A rubber stopper with a mass of 50.0 g attached to a string is being rotated in a vertical circle with a radius of 0.72 m at a constant speed of 7.3 m/s. (/2)
What is the tension in the string when the stopper is at the top of the circle?
What is the tension in the string when the stopper is at the bottom of the circle.
weight down = m g
tension due to centipedal acceleration = m v^2/R
at top T = m (v^2/R - g)
at bottom T = m (v^2/R + g)
To find the tension in the string at the top and bottom of the circle, we need to consider the forces acting on the rubber stopper.
At the top of the circle:
When the stopper is at the top of the circle, the net force acting on it is directed towards the center of the circle. The gravitational force and the tension force add up to provide this net force.
1. Find the gravitational force:
The gravitational force acting on the stopper is given by the equation:
F_gravity = m * g
where m is the mass of the stopper (50.0 g = 0.050 kg) and g is the acceleration due to gravity (approximately 9.8 m/s²).
F_gravity = 0.050 kg * 9.8 m/s² = 0.49 N
2. Find the net force:
The net force acting on the stopper at the top of the circle is given by:
F_net = m * a
where m is the mass of the stopper and a is the centripetal acceleration.
The centripetal acceleration is given by:
a = v² / r
where v is the speed of the stopper (7.3 m/s) and r is the radius of the circle (0.72 m).
a = (7.3 m/s)² / 0.72 m = 74.60 m/s²
F_net = 0.050 kg * 74.60 m/s² = 3.73 N
3. Find the tension in the string at the top:
To find the tension in the string, we subtract the gravitational force from the net force, as the tension force is in the opposite direction to the gravitational force.
Tension at the top = F_net - F_gravity
Tension at the top = 3.73 N - 0.49 N = 3.24 N
So, the tension in the string when the stopper is at the top of the circle is 3.24 N.

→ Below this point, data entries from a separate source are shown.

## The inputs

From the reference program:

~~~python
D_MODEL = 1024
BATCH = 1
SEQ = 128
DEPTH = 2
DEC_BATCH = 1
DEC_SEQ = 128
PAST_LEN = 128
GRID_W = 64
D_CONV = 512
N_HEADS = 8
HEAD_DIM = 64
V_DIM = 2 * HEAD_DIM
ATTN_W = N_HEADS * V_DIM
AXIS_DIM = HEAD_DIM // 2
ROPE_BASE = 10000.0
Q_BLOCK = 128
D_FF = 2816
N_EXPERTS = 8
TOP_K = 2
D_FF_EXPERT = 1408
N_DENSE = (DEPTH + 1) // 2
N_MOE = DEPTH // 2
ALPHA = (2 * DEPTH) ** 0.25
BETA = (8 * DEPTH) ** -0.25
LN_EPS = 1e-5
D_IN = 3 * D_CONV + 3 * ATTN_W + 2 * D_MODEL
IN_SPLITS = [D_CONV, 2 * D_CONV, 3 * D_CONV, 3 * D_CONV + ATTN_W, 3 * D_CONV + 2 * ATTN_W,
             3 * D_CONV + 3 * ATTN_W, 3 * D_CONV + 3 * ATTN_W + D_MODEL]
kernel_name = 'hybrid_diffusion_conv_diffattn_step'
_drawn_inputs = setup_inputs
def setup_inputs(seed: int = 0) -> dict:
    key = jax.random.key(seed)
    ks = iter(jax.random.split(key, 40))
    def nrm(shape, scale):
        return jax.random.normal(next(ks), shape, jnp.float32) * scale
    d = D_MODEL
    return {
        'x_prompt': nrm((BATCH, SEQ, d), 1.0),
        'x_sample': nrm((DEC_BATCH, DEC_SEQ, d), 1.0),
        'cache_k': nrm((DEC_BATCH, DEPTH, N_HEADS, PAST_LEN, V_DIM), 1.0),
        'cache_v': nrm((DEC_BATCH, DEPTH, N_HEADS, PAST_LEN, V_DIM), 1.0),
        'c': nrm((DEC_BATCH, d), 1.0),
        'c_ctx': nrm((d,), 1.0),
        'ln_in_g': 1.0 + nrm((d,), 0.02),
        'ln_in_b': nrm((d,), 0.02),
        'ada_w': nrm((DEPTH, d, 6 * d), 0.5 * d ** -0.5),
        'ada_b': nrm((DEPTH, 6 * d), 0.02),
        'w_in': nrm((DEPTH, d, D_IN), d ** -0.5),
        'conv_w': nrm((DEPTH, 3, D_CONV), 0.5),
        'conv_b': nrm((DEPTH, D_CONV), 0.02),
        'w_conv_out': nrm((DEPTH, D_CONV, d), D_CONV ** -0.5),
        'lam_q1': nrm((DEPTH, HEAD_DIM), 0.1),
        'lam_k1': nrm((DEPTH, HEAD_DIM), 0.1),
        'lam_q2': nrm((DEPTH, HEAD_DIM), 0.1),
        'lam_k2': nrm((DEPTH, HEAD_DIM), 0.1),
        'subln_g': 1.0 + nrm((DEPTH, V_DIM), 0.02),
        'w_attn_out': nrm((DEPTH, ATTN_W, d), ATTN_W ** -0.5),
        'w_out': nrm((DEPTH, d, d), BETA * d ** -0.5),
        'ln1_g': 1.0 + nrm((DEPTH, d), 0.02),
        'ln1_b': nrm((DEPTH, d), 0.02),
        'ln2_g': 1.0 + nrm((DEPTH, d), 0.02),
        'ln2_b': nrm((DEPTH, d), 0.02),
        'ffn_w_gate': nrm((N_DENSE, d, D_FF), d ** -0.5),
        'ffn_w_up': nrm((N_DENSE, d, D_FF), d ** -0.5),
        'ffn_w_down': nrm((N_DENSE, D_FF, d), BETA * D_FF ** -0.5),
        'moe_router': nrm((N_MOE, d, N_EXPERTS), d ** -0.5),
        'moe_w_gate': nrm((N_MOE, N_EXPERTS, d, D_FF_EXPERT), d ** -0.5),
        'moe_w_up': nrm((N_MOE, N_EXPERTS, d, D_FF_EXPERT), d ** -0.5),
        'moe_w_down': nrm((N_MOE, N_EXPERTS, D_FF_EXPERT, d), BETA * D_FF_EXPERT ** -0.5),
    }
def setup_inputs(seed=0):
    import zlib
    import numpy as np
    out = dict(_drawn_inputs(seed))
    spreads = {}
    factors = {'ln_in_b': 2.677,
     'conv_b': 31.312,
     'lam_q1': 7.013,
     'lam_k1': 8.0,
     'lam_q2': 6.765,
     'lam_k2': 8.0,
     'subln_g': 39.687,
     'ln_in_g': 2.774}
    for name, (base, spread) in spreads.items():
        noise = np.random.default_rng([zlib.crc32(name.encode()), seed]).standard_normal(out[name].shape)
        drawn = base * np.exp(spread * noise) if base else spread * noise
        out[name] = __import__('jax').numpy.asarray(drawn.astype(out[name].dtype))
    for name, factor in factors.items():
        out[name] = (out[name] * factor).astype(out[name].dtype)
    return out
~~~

At the bottom of the circle:
When the stopper is at the bottom of the circle, the net force acting on it is directed towards the center of the circle. The gravitational force and the tension force add up to provide this net force.
1. Find the gravitational force (same as above): F_gravity = 0.49 N
2. Find the net force (same as above): F_net = 3.73 N
3. Find the tension in the string at the bottom:
To find the tension in the string, we add the gravitational force to the net force, as the tension force is in the same direction as the gravitational force.
Tension at the bottom = F_net + F_gravity
Tension at the bottom = 3.73 N + 0.49 N = 4.22 N
So, the tension in the string when the stopper is at the bottom of the circle is 4.22 N.
To find the tension in the string at the top and bottom of the circle, we need to consider the forces acting on the rubber stopper. At the top of the circle, the tension in the string will be responsible for providing the required centripetal force to keep the stopper moving in a circle. At the bottom of the circle, the tension will need to provide both the centripetal force and counteract the force due to the weight of the stopper.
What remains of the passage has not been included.